2014年07月28日

増尾伸一郎さんが亡くなりました

増尾伸一郎(東京成徳大学人文学部教授)さんが25日に亡くなられた・・・・
どうも本当のことらしいけれど、現実感が全くないのです。増尾さんは、八千代市の東京成徳大学に勤めておられるので、偶然、遭遇することはあったのかも知れませんが、私が古代史に興味を持たなかったらこのようなお付き合いすることにはならなかったことでしょう。不思議なつながりで、今では自然に心を通わせることのできる存在になってくださっていました。博学の方でありながら、私たちに学問の素人に対しても尊大になることなどなくきわめて謙虚に接してくださり、かつ気遣いを怠らない方でした。

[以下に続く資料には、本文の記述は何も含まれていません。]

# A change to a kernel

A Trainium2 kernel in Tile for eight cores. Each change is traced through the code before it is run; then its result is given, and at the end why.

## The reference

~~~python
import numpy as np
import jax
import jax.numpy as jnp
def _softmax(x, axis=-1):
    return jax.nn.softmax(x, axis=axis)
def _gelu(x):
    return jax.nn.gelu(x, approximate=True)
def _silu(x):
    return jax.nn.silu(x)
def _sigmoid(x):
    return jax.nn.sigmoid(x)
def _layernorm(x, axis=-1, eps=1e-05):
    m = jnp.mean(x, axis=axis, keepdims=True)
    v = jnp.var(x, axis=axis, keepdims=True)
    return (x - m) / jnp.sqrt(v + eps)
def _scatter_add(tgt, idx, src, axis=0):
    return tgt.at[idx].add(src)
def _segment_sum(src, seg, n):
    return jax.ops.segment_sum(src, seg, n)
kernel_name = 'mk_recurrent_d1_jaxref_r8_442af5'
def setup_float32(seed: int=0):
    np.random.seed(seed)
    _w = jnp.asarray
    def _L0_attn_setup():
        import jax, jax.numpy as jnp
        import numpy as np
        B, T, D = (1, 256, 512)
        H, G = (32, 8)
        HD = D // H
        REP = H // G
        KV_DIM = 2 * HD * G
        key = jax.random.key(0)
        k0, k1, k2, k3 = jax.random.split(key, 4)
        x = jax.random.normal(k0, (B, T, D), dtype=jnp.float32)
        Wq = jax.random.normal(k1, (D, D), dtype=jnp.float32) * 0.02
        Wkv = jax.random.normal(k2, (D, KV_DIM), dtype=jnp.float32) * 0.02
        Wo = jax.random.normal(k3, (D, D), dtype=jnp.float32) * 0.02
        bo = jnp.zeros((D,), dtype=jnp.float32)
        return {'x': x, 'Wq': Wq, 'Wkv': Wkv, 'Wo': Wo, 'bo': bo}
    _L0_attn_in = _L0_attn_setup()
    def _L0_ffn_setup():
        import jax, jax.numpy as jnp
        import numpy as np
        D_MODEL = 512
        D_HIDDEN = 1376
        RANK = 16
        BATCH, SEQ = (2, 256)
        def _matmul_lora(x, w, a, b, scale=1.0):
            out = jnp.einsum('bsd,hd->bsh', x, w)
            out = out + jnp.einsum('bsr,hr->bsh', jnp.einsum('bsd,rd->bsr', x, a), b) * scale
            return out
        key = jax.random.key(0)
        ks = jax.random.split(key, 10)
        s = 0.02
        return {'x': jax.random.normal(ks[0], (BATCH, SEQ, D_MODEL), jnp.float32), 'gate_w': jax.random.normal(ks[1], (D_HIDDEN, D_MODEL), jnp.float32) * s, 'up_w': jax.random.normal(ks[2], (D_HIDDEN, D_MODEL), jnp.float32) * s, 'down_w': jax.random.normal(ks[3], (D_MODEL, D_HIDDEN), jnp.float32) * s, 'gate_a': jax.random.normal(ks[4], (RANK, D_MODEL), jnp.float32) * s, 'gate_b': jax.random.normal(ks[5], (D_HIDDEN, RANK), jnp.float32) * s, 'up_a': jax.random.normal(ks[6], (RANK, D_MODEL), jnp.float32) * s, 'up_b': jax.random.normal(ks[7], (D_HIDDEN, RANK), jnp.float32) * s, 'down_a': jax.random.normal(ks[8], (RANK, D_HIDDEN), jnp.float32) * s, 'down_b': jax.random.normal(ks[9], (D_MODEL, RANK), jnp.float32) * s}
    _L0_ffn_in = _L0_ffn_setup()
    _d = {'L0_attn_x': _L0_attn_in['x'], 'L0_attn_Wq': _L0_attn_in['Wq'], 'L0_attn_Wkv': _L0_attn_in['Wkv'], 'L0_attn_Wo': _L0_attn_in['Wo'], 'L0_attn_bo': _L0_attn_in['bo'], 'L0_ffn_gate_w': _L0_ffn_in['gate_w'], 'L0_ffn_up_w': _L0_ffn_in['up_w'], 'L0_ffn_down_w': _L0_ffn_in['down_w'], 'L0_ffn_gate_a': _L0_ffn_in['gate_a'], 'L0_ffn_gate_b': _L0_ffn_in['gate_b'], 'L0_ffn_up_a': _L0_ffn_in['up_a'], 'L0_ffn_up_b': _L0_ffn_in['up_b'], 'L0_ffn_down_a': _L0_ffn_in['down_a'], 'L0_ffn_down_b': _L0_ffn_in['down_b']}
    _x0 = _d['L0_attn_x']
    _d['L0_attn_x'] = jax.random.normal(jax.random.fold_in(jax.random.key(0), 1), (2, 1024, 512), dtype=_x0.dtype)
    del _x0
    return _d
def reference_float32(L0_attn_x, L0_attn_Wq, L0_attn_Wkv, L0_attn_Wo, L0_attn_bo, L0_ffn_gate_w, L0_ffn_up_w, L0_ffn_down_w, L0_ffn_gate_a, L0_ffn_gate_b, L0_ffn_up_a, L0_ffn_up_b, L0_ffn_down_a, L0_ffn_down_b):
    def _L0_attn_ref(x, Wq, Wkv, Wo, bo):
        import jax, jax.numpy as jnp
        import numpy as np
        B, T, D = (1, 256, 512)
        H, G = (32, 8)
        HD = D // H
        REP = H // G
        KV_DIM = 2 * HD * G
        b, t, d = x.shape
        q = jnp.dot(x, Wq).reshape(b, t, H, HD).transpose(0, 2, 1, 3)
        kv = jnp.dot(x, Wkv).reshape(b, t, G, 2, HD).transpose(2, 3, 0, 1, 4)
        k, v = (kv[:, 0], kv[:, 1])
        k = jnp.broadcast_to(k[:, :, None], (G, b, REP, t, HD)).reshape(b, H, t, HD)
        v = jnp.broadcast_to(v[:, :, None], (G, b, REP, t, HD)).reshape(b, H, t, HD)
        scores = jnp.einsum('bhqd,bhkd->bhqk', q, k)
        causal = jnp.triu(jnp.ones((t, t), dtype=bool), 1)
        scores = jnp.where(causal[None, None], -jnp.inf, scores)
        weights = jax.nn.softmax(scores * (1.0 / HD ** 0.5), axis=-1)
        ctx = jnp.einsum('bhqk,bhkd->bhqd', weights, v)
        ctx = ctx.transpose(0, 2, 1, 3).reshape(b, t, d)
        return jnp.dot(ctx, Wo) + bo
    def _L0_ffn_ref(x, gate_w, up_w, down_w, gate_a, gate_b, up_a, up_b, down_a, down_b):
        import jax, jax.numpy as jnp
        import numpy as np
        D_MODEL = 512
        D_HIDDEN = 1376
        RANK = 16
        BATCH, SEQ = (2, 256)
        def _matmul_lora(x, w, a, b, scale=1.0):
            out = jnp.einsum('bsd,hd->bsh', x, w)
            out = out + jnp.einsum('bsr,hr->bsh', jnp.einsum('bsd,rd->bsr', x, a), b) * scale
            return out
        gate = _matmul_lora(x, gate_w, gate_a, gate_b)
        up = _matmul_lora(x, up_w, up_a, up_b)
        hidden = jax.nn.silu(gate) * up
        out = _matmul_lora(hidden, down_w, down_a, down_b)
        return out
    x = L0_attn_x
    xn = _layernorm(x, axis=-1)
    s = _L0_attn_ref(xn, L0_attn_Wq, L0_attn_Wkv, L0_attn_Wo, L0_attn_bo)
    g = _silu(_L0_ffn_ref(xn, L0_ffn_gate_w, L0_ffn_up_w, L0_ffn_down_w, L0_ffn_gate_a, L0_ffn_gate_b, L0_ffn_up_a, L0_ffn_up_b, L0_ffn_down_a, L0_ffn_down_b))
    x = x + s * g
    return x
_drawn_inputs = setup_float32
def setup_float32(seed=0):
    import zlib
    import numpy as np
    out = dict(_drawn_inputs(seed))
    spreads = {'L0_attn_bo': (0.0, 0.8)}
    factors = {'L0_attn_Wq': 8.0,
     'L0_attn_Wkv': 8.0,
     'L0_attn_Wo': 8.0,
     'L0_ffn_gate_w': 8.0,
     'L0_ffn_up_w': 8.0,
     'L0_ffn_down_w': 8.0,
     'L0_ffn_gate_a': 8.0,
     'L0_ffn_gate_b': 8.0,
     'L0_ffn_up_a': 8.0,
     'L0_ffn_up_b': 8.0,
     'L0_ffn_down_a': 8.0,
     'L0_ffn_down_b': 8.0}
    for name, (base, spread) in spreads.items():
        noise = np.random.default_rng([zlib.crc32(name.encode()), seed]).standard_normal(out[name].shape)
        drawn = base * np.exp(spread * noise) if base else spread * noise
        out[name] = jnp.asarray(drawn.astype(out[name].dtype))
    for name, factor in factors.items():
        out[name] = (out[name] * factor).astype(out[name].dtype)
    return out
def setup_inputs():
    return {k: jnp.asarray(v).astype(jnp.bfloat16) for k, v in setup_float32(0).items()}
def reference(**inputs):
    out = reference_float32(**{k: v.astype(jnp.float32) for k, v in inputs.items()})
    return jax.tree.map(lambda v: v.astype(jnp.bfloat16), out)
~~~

『<聖徳太子>の誕生』で聖徳太子不在論を提起された大山誠一氏に出会ったことがきっかけです。この書の誕生に協力されたお一人が増尾さんでした。シルクロードの会という古代史勉強会に「増尾伸一郎」さんを講師に迎えたいと思ったのは、『東アジアの古代文化』106号に掲載された「日本書紀の編纂と天皇号の成立」という論考を読んだからでした。お親しい間柄であることを知っておりましたので大山先生にご紹介の労をとっていただき、勝田台駅前で初めて増尾さんにお会いすることになりました。とにかく気さくなお人柄で、すぐに打ち解けることができました。「先生とは呼ばないで欲しい」と何度もをおっしゃるので、それからご本人に対しては「増尾さん」としか呼びかけていません。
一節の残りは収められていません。